Amortized Bayesian inference (ABI) with neural networks can solve probabilistic inverse problems orders of magnitude faster than classical methods. However, ABI is not yet sufficiently robust for widespread and safe application. When performing inference on observations outside the scope of the simulated training data, posterior approximations are likely to become highly biased, which cannot be corrected by additional simulations due to the bad pre-asymptotic behavior of current neural posterior estimators. In this paper, we propose a semi-supervised approach that enables training not only on labeled simulated data generated from the model, but also on \textit{unlabeled} data originating from any source, including real data. To achieve this, we leverage Bayesian self-consistency properties that can be transformed into strictly proper losses that do not require knowledge of ground-truth parameters. We test our approach on several real-world case studies, including applications to high-dimensional time-series and image data. Our results show that semi-supervised learning with unlabeled data drastically improves the robustness of ABI in the out-of-simulation regime.

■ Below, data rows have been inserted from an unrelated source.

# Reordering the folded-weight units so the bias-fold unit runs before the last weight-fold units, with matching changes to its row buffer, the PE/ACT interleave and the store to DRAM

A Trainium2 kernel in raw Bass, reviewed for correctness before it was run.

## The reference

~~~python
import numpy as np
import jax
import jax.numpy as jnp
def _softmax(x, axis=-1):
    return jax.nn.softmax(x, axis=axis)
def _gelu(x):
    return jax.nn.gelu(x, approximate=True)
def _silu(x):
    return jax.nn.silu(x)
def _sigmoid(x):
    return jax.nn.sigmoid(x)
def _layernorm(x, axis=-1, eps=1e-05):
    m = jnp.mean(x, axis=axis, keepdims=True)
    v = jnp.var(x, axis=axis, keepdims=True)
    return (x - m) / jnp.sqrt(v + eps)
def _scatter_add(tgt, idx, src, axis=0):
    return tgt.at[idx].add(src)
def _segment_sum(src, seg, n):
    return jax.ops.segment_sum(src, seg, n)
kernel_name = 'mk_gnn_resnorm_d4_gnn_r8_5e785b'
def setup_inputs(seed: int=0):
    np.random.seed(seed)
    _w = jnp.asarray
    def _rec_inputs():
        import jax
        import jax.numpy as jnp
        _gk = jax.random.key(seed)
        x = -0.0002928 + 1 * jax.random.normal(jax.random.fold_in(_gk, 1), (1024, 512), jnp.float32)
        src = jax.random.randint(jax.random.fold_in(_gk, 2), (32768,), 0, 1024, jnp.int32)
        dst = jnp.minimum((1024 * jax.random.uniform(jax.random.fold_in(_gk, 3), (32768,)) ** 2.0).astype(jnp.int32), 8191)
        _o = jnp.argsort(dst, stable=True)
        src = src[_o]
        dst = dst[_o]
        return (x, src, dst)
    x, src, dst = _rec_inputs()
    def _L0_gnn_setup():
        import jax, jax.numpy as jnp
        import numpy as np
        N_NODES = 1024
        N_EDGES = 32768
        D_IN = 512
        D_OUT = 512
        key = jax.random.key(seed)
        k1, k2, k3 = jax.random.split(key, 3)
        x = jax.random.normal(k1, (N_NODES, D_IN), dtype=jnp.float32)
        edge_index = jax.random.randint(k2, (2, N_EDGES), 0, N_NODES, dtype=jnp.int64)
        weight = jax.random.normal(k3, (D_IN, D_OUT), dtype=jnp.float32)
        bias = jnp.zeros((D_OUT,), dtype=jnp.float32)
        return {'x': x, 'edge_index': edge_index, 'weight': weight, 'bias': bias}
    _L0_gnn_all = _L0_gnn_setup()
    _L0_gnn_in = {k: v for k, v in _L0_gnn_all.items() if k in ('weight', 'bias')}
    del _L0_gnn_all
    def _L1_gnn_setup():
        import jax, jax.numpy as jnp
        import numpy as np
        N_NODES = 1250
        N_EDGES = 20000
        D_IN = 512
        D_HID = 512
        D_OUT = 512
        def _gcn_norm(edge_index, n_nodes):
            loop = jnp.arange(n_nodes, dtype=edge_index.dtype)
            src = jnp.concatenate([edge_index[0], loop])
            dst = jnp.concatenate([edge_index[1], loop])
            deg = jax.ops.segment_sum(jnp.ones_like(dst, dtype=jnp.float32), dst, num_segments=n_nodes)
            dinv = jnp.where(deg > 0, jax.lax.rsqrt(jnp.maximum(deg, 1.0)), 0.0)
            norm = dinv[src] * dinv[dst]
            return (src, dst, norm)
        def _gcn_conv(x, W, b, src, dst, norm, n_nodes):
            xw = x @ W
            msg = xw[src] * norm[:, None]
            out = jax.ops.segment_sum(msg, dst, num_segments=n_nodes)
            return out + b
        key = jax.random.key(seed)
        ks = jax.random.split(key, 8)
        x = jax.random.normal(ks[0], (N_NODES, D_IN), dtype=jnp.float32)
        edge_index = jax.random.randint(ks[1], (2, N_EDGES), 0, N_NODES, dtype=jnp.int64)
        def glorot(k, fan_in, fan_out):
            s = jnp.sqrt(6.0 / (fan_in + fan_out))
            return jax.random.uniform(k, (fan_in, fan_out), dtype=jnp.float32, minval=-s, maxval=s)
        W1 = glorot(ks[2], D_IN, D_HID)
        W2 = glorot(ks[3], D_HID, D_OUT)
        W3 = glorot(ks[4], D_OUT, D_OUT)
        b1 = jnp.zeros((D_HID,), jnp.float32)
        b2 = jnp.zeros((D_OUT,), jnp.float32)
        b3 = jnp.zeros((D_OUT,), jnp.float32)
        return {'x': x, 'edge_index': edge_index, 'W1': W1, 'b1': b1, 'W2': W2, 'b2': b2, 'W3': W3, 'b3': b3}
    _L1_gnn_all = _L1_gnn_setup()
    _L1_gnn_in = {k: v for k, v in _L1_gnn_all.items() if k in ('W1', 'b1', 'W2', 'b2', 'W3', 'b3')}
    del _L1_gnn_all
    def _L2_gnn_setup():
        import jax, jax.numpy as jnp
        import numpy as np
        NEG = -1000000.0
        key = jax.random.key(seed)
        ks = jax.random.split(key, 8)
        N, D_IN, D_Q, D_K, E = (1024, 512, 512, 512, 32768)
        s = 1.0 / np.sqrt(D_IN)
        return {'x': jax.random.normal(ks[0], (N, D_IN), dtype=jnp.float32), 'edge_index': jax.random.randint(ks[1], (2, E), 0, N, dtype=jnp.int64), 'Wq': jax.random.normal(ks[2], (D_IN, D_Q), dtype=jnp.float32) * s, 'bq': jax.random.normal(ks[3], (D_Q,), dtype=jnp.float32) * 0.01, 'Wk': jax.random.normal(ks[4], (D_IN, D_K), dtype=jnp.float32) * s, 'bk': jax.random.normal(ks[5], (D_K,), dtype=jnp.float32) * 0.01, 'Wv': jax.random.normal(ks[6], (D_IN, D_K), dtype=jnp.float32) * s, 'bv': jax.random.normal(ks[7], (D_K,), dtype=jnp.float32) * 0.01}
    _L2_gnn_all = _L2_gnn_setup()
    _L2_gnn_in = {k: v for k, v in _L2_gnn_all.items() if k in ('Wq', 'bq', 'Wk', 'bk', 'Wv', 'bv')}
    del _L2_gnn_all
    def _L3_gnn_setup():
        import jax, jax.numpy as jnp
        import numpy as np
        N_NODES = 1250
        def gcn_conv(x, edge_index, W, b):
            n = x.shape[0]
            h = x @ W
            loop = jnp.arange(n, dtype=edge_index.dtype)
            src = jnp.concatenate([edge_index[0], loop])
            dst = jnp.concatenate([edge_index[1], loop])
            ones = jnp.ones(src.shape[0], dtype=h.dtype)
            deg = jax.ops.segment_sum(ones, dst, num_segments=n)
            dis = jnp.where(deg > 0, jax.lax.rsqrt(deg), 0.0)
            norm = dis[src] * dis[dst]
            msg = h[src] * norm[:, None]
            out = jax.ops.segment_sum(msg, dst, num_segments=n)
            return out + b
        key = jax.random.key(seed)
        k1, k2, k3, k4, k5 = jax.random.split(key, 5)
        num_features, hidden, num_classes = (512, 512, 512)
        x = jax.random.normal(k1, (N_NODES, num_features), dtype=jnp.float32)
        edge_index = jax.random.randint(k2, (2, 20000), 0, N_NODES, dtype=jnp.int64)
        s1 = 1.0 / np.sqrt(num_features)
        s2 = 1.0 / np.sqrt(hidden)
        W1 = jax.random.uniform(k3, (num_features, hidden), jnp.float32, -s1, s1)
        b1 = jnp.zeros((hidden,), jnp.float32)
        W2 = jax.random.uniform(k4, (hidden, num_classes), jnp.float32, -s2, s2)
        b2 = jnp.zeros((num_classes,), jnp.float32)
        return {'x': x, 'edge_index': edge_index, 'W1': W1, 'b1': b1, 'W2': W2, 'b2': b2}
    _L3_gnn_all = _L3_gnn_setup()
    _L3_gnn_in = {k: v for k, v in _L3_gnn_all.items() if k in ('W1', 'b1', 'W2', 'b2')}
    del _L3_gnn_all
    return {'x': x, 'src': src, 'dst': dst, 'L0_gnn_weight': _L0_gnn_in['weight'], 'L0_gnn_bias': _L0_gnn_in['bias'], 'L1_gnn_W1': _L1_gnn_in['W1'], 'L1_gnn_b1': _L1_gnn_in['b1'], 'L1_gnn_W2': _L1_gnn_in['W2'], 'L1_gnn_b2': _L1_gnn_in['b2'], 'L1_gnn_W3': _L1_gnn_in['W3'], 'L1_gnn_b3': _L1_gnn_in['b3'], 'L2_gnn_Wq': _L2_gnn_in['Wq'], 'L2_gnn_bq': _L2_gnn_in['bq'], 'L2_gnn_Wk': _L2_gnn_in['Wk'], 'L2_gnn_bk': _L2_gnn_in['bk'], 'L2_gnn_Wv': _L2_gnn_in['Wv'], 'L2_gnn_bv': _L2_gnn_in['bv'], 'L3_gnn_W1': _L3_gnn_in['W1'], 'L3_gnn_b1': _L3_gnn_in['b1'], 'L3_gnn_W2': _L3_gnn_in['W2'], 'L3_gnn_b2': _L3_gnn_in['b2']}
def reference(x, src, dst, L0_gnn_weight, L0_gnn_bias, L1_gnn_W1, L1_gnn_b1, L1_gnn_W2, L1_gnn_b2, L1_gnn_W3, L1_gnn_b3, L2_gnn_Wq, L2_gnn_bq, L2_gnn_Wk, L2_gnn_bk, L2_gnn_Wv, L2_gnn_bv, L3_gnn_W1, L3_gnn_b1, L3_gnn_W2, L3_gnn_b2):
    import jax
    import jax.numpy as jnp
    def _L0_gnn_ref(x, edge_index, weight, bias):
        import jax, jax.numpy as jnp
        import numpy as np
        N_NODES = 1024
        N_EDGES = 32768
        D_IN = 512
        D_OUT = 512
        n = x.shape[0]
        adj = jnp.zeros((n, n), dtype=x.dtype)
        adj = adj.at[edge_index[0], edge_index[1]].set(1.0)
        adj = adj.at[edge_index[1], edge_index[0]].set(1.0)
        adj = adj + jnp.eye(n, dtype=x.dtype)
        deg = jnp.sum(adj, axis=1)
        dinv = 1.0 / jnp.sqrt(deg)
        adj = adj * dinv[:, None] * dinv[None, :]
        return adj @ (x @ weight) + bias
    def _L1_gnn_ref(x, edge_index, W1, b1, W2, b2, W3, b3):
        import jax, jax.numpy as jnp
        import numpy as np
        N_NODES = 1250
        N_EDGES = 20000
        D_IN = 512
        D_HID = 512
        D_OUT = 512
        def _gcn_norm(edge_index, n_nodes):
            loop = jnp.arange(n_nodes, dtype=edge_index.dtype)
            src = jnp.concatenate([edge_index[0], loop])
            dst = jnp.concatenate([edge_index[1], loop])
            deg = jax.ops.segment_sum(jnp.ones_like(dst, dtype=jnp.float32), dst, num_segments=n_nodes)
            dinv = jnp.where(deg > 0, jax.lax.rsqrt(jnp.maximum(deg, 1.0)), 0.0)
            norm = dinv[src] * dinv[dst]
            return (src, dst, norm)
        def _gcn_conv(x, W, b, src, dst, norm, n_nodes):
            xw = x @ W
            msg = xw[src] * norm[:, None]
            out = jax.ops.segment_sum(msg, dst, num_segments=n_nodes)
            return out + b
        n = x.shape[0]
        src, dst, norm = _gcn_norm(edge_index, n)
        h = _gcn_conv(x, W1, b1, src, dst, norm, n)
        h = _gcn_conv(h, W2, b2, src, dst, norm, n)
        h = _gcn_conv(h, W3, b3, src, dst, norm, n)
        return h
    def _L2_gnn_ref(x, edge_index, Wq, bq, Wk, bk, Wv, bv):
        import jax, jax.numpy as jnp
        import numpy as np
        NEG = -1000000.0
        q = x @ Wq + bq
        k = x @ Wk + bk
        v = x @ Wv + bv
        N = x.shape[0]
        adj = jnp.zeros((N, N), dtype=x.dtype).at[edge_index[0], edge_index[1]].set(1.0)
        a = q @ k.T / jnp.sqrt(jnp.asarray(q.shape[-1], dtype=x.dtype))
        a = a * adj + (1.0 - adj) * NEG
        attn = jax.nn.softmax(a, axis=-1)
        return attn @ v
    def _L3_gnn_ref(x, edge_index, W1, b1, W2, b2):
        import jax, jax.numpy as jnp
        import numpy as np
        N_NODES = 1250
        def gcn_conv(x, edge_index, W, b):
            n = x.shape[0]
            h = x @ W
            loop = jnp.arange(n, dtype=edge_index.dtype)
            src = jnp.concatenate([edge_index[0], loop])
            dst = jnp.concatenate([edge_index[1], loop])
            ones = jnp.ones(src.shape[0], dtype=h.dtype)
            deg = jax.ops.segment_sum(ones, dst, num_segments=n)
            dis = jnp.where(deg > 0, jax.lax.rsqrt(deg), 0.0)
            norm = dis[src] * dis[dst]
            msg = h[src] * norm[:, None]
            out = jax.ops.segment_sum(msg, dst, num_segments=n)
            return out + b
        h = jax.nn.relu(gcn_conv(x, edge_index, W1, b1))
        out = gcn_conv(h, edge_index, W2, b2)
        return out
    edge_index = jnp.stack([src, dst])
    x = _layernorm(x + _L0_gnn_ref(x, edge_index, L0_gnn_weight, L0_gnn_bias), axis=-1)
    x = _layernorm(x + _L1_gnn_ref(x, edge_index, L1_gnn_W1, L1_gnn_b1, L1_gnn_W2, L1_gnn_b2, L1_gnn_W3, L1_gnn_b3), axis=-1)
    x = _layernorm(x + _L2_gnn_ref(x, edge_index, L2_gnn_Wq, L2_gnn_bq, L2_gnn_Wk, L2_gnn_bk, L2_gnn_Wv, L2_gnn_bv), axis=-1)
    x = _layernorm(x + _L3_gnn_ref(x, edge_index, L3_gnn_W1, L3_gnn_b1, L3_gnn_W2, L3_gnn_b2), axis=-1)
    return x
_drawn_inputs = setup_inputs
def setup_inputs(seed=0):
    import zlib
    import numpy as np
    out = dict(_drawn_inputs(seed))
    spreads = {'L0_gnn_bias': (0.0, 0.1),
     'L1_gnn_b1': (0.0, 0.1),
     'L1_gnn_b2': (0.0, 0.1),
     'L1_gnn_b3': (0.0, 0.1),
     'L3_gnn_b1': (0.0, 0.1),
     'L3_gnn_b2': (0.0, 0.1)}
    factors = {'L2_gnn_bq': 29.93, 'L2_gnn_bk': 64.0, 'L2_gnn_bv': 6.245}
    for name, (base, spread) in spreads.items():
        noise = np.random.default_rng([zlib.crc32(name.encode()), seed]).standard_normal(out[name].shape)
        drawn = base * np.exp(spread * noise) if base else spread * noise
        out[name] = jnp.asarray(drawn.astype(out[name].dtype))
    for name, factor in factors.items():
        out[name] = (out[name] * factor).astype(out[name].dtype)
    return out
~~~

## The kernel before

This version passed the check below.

Notably, inference remains accurate even when evaluated on observations far away from the labeled and unlabeled data seen during training.

Citation

TBD

Authors

Aayush Mishra, Daniel Habermann, Marvin Schmitt, Stefan T. Radev, Paul-Christian Bürkner

Instructions

  1. All the experiments are in the directory experiments:
  • multivariate_normal: Multivariate normal model
  • air_traffic: Forecasting air passenger traffic: an autoregressive model with predictors
  • hodgkin_huxley: Hodgkin-Huxley model of neuron activation
  • image_denoising: Bayesian denoising of MNIST images
  1. There are specific instructions within each experiment in the files README.md to run the experiments and to do inference.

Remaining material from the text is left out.